Integrate Git-like functionality for chapter release management and potential data mining (LakeFS).

night_ · Jan 20, 2023

There apparently had been some past drama involving rouge members of TL groups defacing chapters on the mainsite that resulted in the current system for managing releases to be somewhat lacking, which apparently also had groups resort to sharing one account with upload permissions, something that's not a good security practice to say the least.

One solution that i think might be applied here (mostly in the long term future) is to provide groups with capabilities similar to to that of a simplified Git repository - only for files. Each group member (or even any non-memebr) would be able to have changes committed to a separate branch before pushing a merge request to the group admins, who would then review the changes before merging them into the actual master release displayed on the mainsite.
In an event a mistake is made on any branch or a someone goes rouge, there will be version control system that would allow reverting to any of the previous commits.

One existing tool that can be integrated as part of such a solution is LakeFS, which although primarily seems tailored for data science, basically appears to function as an overlay for any existing object storage system (like S3) while providing the aforementioned Git-like functionality when it comes to storing files. Seeing that MD does use Ceph as its object storage system, it should be possible to run LakeFS in parallel by utilizing Ceph's S3-compatible API.

As a by-product, it might also be possible to eventually leverage LakeFS as an actual data mining tool for tricky things like harvesting views (as Panda mentioned on the latest Reddit AMA) or any other data sciencey stuff anyone might fancy at some point.

Now just to make it explicitly clear: It's obvious that adding such a complexity to the site ~~might be bats*it insane~~ will require resources that MD currently might not be able to spare and/or afford, not to mentioned the additional integration and dev time required to implement the whole feature in any usable form within mainsite app.
That's why i am only suggesting this a long-term feature of sorts, which if deemed viable, would only become a thing sometime in the non-immediate future.

tristan9 · Jan 20, 2023

That's why i am only suggesting this a long-term feature of sorts, which if deemed viable, would only become a thing sometime in the non-immediate future.

That is definitely a cool idea, and something to consider perhaps, but it does sound somewhat unlikely we'll be able to do it to be completely honest.

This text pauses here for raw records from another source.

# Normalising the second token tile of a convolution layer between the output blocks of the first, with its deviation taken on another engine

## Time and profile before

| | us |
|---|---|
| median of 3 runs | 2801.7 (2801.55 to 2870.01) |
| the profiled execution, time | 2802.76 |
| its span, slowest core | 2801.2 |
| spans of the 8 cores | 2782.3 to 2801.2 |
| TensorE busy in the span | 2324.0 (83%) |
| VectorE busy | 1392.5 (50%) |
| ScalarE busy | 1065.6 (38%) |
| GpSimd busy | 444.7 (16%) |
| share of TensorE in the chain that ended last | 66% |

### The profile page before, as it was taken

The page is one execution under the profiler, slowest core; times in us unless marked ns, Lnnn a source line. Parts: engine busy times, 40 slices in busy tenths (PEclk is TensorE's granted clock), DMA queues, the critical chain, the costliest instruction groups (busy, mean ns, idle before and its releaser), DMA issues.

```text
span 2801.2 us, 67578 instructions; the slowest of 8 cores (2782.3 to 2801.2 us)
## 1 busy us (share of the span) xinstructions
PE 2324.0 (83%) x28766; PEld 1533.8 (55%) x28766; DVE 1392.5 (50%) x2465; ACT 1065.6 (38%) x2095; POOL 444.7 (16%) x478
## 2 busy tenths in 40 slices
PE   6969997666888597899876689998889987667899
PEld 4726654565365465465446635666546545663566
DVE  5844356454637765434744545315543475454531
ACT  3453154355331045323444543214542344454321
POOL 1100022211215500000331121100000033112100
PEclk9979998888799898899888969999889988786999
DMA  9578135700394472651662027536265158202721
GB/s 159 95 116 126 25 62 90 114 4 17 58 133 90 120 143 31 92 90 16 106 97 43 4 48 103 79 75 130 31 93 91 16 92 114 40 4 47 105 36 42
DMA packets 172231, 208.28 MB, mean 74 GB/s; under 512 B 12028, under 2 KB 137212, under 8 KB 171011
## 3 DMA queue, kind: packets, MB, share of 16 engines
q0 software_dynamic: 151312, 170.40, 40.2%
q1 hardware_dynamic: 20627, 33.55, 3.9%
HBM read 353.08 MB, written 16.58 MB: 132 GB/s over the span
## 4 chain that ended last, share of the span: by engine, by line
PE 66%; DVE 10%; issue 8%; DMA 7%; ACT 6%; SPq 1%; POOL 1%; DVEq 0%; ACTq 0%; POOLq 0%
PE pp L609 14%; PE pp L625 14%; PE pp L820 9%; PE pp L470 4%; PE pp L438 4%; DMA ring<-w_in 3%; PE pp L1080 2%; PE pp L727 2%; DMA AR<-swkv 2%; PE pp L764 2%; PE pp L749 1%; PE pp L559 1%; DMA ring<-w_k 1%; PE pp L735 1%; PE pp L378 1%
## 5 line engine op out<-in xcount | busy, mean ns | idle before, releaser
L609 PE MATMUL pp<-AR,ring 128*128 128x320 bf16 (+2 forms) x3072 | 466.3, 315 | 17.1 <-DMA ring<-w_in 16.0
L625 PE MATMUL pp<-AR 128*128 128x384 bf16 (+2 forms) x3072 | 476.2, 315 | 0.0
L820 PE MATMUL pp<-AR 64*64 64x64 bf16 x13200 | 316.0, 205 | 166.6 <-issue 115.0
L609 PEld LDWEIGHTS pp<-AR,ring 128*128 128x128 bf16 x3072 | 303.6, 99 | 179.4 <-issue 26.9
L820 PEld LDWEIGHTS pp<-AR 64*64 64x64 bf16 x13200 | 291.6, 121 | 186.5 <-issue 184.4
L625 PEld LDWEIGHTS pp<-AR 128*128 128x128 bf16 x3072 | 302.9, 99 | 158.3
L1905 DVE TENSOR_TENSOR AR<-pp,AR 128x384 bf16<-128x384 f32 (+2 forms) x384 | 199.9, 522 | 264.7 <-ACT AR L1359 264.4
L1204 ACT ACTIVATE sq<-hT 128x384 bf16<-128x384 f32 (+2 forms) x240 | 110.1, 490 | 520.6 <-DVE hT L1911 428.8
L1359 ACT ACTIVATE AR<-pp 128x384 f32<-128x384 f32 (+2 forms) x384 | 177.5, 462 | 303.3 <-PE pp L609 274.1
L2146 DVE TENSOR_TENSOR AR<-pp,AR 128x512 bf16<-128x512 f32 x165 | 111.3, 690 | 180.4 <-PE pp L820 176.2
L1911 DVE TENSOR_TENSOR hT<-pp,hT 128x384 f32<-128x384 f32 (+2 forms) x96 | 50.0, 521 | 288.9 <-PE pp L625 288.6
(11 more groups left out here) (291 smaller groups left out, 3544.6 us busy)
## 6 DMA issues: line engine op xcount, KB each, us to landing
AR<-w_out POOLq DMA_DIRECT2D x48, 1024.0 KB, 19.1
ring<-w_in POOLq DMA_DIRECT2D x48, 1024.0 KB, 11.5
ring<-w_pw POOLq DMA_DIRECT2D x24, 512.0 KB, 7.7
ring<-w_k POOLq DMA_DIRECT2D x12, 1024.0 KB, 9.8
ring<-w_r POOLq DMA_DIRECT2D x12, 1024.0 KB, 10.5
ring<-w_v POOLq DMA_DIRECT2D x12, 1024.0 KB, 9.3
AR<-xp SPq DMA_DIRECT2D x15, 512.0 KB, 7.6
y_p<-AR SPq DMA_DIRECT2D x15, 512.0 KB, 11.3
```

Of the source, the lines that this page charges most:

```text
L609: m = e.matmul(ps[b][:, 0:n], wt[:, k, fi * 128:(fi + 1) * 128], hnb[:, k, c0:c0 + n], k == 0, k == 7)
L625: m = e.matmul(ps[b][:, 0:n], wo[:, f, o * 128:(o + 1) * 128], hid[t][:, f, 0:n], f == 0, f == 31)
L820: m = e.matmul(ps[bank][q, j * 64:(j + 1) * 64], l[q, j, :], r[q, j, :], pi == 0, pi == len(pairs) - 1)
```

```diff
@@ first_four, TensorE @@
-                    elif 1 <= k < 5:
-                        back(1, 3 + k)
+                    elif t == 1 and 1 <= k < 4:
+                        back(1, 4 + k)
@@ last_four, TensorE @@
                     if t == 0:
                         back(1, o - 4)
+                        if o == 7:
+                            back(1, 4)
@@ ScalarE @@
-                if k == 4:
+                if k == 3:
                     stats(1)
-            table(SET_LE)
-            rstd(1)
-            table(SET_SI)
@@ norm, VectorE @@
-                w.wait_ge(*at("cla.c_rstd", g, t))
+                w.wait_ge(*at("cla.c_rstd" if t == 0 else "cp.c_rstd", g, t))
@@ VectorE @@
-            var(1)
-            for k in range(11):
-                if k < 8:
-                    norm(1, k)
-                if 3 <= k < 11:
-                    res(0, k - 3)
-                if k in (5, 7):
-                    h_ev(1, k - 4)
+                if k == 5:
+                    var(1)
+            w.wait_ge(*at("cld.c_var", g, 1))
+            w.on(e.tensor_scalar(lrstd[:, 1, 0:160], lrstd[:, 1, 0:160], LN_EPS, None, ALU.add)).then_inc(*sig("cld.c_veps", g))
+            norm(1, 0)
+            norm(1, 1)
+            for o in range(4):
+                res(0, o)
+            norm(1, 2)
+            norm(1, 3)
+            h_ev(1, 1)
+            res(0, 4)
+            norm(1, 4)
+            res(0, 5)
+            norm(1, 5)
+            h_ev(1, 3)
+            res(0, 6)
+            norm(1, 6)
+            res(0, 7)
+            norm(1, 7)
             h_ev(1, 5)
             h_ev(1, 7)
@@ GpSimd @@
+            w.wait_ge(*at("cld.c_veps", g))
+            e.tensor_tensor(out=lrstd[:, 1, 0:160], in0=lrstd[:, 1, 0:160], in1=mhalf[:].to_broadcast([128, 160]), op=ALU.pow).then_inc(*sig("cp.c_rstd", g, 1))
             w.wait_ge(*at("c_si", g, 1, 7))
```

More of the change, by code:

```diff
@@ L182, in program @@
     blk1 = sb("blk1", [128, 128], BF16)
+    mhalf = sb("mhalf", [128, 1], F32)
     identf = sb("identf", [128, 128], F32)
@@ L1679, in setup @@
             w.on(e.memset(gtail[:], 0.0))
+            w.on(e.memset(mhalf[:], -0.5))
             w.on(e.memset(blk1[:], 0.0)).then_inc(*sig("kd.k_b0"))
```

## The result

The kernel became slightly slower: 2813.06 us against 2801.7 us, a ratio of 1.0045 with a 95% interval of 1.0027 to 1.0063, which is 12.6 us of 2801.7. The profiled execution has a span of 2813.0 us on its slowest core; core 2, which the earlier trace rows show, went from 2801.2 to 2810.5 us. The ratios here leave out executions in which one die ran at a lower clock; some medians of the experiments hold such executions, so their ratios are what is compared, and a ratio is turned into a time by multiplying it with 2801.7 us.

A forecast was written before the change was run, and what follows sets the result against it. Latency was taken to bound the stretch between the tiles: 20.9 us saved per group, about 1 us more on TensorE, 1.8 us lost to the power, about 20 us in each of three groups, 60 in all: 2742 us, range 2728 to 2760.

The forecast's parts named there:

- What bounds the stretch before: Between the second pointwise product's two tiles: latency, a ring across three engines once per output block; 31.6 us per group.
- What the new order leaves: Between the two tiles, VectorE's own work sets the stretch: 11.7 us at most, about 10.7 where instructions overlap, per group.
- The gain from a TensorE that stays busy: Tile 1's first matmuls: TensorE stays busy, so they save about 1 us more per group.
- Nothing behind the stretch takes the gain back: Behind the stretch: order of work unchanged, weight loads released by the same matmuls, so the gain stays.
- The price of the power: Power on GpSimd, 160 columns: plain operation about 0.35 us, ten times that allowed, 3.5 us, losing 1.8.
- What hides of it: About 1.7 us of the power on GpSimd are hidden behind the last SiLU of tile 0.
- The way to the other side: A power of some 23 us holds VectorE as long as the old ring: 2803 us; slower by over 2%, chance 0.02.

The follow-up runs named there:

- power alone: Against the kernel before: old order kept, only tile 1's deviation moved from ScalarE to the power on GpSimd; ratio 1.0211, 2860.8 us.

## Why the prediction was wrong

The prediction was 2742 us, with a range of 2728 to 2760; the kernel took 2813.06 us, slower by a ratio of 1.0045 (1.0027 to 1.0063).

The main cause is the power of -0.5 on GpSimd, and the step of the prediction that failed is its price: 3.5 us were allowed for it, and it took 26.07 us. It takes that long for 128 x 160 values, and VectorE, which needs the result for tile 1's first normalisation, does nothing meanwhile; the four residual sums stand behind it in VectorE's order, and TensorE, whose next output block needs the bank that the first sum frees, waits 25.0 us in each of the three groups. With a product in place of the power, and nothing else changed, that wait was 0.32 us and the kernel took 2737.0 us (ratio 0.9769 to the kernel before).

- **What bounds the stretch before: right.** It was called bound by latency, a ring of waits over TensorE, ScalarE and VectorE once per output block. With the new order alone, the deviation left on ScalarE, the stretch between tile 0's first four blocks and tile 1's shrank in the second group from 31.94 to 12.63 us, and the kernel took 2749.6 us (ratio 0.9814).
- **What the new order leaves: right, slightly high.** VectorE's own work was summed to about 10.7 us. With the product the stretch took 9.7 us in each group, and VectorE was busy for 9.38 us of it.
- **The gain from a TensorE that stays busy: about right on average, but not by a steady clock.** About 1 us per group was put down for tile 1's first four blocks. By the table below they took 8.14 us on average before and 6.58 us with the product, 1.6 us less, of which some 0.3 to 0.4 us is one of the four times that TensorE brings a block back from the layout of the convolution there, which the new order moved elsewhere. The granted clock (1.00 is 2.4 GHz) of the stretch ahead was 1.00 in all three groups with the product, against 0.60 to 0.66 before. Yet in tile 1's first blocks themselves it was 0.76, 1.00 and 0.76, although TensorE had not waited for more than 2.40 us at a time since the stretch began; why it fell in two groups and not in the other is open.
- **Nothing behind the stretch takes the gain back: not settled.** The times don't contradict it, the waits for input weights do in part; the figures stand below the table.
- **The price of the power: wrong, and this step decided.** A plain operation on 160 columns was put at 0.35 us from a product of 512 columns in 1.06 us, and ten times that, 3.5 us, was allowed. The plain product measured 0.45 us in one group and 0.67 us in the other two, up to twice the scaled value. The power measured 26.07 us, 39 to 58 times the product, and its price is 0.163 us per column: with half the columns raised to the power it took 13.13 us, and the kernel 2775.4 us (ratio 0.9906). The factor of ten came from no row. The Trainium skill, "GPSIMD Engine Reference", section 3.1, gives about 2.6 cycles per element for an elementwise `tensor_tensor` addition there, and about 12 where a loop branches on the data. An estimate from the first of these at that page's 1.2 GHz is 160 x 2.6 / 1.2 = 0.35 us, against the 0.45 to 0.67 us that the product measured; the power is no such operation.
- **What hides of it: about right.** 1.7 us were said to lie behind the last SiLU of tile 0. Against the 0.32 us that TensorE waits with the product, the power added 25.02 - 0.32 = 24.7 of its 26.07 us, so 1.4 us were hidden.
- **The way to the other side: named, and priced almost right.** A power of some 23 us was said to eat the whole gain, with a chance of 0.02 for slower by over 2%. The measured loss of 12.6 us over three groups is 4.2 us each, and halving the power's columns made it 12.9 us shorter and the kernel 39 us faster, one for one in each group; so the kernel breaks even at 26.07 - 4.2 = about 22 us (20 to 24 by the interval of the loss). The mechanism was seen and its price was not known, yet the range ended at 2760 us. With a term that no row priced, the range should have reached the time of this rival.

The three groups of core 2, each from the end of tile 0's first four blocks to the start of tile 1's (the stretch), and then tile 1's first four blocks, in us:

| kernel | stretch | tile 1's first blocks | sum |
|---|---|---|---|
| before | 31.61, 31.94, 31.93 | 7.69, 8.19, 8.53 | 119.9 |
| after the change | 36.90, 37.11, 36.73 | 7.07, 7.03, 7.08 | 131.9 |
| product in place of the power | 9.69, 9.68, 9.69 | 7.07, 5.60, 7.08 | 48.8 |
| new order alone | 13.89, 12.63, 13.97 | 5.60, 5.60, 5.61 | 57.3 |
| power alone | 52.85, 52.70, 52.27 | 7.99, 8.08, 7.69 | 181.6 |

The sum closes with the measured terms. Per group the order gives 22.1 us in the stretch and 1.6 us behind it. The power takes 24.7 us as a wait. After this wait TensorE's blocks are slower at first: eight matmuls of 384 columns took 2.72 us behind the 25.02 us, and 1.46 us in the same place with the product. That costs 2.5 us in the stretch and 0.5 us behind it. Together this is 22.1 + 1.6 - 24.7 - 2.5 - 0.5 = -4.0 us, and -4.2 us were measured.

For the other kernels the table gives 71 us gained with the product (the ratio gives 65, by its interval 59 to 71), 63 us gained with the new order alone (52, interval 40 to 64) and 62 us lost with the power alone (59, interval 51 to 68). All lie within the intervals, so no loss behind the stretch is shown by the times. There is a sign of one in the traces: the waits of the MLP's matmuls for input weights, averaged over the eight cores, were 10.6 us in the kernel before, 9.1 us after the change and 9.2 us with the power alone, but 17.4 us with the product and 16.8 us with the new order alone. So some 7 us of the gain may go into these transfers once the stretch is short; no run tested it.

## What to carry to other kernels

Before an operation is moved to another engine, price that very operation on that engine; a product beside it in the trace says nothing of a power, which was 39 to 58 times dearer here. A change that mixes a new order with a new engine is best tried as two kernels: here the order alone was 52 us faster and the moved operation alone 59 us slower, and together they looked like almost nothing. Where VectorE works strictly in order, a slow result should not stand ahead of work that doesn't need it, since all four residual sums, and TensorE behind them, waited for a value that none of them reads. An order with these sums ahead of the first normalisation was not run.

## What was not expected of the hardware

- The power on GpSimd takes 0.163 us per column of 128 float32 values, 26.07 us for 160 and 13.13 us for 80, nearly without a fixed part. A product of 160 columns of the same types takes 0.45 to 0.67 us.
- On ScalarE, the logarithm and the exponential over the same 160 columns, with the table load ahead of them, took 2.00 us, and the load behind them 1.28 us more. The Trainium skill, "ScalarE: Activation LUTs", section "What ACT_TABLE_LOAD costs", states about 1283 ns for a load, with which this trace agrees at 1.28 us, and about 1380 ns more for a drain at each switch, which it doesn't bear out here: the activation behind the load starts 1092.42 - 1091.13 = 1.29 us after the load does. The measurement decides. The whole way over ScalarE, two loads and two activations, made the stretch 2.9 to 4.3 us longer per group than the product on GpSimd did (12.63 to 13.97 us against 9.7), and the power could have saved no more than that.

On one hand, we would likely not use LakeFS mostly because we don't use RGW for image storage (we use CephFS for those) even if we use it for other internal concerns (logs, metrics, and embed images cache). One problem with RGW is that it's honestly not that fast and makes you lose out on the filesystem RAM cache, alongside needing userland HTTP requests when CephFS has kernel support, so its network traffic is much more optimized than we ever could do given unlimited time.

On the other hand, we only soft-delete a lot of things, which includes pre-edit chapters, and chapter deletions. There are many reasons for it, like being able to review rejected/deleted chapters when people come lie to our face about how they broke the rules, or in a less malicious way because our experience shows that a lot of groups just don't keep backups of their work at all, so when they come knocking at our door to be reinstated or disband, undeleting their chapters would otherwise often involve scraping terribly compressed aggregators.

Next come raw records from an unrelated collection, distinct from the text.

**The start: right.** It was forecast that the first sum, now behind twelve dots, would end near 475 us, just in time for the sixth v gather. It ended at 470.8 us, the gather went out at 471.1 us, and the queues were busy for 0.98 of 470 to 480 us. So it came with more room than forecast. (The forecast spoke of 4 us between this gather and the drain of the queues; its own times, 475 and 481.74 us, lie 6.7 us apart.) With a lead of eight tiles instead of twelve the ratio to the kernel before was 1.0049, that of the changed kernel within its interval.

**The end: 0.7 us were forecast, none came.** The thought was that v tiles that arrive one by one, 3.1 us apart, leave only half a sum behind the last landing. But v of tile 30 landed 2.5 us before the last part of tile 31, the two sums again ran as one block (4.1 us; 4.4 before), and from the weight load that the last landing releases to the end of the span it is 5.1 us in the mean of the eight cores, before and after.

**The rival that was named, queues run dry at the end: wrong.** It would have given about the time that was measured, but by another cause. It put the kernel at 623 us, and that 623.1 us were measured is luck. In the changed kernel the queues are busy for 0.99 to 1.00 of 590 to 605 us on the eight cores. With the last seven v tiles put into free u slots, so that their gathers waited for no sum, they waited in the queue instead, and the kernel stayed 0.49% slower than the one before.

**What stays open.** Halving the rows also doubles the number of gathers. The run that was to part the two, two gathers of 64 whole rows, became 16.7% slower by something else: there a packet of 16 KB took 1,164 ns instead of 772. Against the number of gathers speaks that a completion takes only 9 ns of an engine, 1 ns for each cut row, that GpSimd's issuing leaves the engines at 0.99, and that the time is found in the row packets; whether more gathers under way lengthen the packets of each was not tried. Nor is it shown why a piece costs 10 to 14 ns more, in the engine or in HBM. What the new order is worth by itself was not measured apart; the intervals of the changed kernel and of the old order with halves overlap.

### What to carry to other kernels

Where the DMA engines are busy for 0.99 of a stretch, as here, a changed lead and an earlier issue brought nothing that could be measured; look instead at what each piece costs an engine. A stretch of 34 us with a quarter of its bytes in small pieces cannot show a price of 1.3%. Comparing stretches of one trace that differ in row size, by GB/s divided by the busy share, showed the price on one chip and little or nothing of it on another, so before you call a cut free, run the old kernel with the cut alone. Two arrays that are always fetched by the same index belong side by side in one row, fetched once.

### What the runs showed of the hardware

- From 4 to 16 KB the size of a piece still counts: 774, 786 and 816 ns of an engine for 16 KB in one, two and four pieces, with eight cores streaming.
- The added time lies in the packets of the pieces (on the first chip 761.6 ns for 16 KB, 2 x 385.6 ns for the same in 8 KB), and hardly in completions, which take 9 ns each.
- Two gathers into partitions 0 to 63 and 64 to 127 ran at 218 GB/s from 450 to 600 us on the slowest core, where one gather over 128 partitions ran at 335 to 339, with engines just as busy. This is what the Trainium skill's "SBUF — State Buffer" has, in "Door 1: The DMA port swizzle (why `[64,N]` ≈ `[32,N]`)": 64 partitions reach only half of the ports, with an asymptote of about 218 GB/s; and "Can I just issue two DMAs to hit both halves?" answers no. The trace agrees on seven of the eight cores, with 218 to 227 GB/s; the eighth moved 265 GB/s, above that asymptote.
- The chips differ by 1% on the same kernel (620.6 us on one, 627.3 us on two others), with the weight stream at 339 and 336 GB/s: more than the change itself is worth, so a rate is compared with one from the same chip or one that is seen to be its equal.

Either way, we could take advantage of this soft-deletion approach for it, but we would likely want to keep agency over how much retention we apply, and how many edits back we archive, so if we did it, we'd likely do it without any commitment to how much and how long we archive historical data. And maybe not even make it visible to users should we be concerned about it somehow.

But yeah, overall we do want to move towards something more wiki-like for the edit history of things. It's just another lot of data to keep track of

night_ · Jan 21, 2023

One other idea that i had in mind for the git-like approach was more orientated towards collaboration, in which users would have a more open way of sharing resources either within groups or between them.

In one such approach Images could be stored on their own branch/dataset, while all text containing TLs and their respective notes would be saved as separate metadata that could then be overlaid (or encoded) on top of images from the said branch/dataset before getting pushed for release.

Something like this could for example allow one group to maintain a single branch of HQ clean raws, which another non-English group could then fork for their own localized TLs. Another example is to use something likes this for resolving potential scanlation drama disputes by simply forking and modifying the text instead of having to go through the hassle of creating varying image files from scratch.

Seeing that there's optimization concerns with RGW though, keeping all the images tracked using a wiki-like system that stores on CephFS or an RBD would be a better idea. However, does the separate text-metadata approach sound technically viable in your opinion from the perspective of either approach (git/wiki)?

As for agency, with both the git-like and wiki-like approach you could catalog milestones as their own snapshots that would serve as an incremental baseline for further edits, while older ones would ultimately become archived, over-time deprecated and eventually either deleted or merged according to your retention policy.

tristan9 · Jan 21, 2023

That sounds quite similar to https://forums.mangadex.org/threads/reader-ui-for-scanlator-notes.1071771/ in general (just for the pre-publication process rather than as publication notes). While not necessarily a bad idea, it's still quite a lot of complexity though.

So uh... not fundamentally opposed to it, but we won't have the time for seriously working on this any soon, pretty much

BraveDude8 · Jan 21, 2023

Anything involving hosting raws on MD isn't going to happen, fyi. We've made a very deliberate choice to not allow that, for a variety of reasons.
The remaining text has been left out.